IntroductionI climbed this with Stein Lundby over September 24-25, 2005. We left San Diego at about 1 PM and made it to Vegas by 6 PM. We phoned in our overnight reservation at this time, which we found out was about 1.5 hours too late.....a $125 mistake, it would turn out (we got ticketed).
We got a little messed up on the approach. First of all, we parked at the wrong lot (Oak Creek), then got off track and ended up doing some horrible, horrible bushwacking up Juniper Canyon (in the dark). Eventually we found the trail and hoofed it to the base, arriving about 10 PM.
A little knackered by this time, we crashed out -- only to be assailed by the incessant buzzing of mosquitoes all night long. (Red Rocks -- who would have thought??). Granted, there were only a few but they really did keep the both of us up all night.
The next morning we located the route, and started up. It had been determined before hand (by me) that Stein (aka The Hard-Cranking Machine), would lead the hard while I (the Soft Bodied Bumbly) would provide moral and belay support. We decided to break the climb up, so we hauled the customary wall junk up to Rainbow Ledge. In retrospect, this was cool, but probably more trouble than it was worth – this climb could easily be done in a day by a competent team.
Blow-by-blowHere’s a summary of the pitches. The ratings are given by the new Brock guide (some may be a little soft, but hey it’s Red Rocks!). Both leader and follower freed every pitch (with a little bit of French for me) – no aiders or jumars needed. Stein onsighted everything except for the 12b on P14. I followed everything free with a few falls, and pulled on gear through the cruxes on P2 and P14.
P1: We opted for the Rainbow Country variation to P1 + P2 of the Original route. 5.11d, 150 feet. Nice pitch.
P2: Strenuous laybacking, past some bolts and fixed pins, then a big move out right to the face, up 10 feet, then move back to the crack and up to a nice slopey ledge.. 5.11d, 80 feet.
P3: Straight up the thin crack, undercling out a roof and up to a hanging belay. Stein linked two pitches here, with about 5 feet of rope to spare. 5.11b + 5.11c, 190 feet.
P4: The big guns come out, and I lead some 5.10 (110 feet).
Here be the bivy ledge, wherest we arrived and thus rested.
P7: Easy but airy traverse up to the base of the Red Dihedrals. At this point, nature called and we responded enthusiastically. (Don’t worry, we packed it out).
P8: Spectacular climbing up the thin dihedral. The book reads “Dyno! It’s good!”. I can verify. 5.11d, 100 feet.
P9: Tenuous climbing up the dihedral. Just when it seems there is no hope, stem out to the right wall, ala the picture of Bobbi Bensman in Fifty Favorites. 5.12a, 100 feet.

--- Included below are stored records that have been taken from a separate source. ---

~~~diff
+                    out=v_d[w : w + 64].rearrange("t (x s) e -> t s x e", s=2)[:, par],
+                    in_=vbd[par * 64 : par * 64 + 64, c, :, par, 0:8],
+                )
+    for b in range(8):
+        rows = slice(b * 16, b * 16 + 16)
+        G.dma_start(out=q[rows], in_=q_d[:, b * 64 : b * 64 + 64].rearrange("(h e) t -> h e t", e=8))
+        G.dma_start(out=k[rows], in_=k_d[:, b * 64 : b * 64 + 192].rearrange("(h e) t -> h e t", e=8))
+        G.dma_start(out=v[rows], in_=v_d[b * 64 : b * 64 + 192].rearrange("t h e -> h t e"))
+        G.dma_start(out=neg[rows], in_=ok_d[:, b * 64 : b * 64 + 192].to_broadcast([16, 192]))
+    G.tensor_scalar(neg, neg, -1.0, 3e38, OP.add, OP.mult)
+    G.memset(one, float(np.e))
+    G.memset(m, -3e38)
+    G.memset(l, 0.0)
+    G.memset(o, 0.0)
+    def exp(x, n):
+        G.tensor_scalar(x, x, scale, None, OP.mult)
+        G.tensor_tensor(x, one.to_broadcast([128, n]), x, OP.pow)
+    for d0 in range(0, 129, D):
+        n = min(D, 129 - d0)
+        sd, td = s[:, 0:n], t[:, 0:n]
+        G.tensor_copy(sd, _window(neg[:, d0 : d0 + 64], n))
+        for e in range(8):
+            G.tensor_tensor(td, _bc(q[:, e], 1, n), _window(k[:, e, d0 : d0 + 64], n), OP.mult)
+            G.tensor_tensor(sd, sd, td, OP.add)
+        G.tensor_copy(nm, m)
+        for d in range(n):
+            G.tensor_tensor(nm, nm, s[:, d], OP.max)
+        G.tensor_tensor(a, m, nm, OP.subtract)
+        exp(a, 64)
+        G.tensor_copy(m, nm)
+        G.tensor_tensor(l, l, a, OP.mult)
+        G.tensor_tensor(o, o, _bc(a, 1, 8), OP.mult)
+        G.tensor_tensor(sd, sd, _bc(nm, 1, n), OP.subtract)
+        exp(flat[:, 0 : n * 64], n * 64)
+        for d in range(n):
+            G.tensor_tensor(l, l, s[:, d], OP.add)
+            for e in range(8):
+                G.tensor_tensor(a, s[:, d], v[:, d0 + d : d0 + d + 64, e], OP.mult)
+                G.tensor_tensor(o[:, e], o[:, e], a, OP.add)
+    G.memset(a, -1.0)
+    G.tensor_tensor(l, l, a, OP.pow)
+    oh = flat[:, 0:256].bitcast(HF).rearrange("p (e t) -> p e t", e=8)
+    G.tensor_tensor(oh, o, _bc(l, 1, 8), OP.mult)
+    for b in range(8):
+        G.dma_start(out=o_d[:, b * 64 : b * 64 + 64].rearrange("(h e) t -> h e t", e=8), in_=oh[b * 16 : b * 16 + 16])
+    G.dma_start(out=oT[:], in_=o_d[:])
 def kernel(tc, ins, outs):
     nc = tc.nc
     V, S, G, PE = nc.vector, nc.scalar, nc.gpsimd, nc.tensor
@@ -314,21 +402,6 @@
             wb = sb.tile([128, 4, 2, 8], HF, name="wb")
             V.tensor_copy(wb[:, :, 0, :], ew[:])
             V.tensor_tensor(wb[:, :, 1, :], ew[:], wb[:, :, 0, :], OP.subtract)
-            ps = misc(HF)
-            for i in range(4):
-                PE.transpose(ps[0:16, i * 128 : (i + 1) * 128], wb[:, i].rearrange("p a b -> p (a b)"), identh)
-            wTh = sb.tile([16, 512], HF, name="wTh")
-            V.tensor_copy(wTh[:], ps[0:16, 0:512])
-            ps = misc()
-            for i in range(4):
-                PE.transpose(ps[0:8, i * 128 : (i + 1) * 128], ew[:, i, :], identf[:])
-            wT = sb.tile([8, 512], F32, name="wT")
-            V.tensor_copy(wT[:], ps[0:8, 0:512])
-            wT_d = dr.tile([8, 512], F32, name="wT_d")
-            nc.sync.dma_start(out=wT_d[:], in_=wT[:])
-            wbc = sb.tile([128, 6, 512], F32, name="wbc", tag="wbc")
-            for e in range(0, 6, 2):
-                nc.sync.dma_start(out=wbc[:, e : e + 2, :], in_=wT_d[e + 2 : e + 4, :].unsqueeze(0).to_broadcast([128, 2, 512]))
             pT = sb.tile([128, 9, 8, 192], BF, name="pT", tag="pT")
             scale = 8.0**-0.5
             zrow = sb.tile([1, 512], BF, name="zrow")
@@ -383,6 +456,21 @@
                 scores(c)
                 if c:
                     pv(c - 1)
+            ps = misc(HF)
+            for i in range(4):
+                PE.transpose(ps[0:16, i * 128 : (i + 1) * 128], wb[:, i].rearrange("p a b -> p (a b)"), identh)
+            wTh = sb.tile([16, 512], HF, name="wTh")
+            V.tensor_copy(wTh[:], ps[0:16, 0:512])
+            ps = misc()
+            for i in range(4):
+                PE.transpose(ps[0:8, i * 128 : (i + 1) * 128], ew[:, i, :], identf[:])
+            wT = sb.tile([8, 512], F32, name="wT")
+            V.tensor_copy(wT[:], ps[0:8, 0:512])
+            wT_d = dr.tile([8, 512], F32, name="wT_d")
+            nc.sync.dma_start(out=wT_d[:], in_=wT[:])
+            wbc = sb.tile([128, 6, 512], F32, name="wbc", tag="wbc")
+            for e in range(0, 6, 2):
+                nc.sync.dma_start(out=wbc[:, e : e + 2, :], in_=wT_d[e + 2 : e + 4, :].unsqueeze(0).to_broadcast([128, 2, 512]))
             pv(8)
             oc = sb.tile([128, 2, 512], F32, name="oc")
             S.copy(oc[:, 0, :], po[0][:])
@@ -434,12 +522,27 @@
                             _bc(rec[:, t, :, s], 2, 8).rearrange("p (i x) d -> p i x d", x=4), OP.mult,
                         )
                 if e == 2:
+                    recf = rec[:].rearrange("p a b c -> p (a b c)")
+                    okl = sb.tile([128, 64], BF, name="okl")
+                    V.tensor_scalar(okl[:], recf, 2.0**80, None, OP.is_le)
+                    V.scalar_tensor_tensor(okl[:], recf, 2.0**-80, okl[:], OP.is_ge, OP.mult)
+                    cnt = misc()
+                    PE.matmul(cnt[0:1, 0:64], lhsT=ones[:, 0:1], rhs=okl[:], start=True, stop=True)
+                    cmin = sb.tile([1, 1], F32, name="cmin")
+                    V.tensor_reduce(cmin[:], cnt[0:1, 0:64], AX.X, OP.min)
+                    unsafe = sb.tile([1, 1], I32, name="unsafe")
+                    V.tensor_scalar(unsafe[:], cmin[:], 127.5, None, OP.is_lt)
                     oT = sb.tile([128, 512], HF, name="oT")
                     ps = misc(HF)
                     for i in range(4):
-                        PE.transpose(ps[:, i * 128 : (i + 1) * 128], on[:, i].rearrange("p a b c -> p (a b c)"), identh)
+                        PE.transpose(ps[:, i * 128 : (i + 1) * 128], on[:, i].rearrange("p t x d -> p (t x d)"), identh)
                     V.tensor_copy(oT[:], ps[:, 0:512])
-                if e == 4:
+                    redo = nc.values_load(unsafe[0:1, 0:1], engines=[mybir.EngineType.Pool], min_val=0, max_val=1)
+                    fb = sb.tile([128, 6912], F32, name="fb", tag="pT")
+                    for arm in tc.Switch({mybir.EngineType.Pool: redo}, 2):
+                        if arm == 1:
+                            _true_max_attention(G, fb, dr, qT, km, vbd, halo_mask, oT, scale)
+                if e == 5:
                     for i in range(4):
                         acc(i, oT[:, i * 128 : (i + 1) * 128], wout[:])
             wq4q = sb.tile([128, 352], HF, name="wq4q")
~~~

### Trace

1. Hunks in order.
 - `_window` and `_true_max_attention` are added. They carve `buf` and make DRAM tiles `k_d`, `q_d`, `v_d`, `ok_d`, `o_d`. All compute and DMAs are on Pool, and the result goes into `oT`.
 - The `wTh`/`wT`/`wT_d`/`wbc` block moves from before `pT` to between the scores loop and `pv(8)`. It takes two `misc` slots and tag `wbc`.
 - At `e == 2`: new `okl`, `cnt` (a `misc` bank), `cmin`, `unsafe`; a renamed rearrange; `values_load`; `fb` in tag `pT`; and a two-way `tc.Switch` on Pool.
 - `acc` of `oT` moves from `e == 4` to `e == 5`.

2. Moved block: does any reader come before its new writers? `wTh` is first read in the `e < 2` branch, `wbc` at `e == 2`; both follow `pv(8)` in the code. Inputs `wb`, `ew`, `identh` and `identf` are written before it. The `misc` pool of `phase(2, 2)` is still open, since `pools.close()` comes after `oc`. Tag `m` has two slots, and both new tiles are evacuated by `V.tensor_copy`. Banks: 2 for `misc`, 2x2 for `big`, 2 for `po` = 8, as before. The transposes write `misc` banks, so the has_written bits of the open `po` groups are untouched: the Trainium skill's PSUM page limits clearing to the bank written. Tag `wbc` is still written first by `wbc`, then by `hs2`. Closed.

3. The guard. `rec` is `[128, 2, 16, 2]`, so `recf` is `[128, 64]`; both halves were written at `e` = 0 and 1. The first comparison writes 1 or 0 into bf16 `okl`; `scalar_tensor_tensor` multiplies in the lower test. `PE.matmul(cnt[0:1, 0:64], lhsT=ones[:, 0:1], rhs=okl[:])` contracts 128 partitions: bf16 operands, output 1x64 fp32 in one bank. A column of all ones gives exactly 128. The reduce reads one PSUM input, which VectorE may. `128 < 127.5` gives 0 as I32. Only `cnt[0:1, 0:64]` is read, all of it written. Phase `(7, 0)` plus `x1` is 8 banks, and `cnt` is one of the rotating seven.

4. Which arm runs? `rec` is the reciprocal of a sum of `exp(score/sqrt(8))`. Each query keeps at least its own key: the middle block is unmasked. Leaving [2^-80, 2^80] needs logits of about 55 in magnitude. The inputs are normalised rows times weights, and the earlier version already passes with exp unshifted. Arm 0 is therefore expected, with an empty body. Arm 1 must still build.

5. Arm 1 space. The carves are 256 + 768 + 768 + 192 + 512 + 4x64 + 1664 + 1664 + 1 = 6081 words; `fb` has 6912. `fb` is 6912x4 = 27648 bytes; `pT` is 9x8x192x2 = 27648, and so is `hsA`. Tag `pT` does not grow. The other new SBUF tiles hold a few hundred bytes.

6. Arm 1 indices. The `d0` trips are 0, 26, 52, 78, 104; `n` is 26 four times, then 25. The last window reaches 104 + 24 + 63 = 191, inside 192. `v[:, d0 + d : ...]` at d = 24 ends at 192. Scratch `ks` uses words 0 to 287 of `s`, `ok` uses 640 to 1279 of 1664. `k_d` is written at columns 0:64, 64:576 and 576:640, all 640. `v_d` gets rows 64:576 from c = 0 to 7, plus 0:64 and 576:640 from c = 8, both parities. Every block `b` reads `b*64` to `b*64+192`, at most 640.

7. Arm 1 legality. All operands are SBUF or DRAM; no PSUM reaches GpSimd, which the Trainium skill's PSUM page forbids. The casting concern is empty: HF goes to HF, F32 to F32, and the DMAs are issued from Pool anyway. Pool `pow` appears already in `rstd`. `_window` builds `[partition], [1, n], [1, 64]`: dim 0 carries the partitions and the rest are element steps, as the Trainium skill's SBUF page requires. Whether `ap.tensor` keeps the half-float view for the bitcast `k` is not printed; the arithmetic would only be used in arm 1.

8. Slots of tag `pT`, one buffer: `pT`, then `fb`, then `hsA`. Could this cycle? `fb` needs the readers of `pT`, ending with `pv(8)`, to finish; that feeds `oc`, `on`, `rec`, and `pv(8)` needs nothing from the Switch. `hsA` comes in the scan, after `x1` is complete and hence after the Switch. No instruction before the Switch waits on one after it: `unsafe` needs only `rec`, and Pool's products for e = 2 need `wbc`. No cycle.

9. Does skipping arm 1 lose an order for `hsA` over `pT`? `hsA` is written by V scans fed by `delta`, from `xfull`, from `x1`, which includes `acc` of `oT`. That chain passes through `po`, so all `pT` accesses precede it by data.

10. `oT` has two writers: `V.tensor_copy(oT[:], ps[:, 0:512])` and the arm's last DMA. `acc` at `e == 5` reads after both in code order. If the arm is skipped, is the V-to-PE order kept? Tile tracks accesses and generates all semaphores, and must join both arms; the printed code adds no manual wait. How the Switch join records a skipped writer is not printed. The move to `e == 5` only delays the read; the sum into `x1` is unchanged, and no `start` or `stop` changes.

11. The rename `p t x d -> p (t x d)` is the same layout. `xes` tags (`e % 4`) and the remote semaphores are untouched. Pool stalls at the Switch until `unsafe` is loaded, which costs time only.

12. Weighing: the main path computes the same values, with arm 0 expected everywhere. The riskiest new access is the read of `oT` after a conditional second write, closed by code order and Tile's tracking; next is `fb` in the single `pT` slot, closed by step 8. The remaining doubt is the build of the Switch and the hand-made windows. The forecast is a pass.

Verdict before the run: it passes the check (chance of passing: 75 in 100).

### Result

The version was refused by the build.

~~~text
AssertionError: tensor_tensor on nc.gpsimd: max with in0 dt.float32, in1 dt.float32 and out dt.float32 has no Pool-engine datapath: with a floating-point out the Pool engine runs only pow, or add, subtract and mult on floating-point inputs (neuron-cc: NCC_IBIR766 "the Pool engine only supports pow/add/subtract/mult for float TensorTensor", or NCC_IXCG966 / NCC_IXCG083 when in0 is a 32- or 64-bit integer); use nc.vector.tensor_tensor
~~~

P10: The crux. Up the corner then some bolt protected weirdness underneath a roof. Stein linked this pitch and the final 10b pitch to the top. 5.12b, 150 feet.
Descent: rappel the route. We had an incident when our rope got stuck, and Stein re-led the 5.11b pitch on our 8mm STATIC haul line (!). It was pretty nerve-wracking for me, but Stein didn’t seem too worried (!).
Summary: this is a fantastic and well-protected route. While it is possible to aid climb it, it really deserves to be free climbed. The view from the bivy is cool, but if you have the juice I recommend going for it in a day.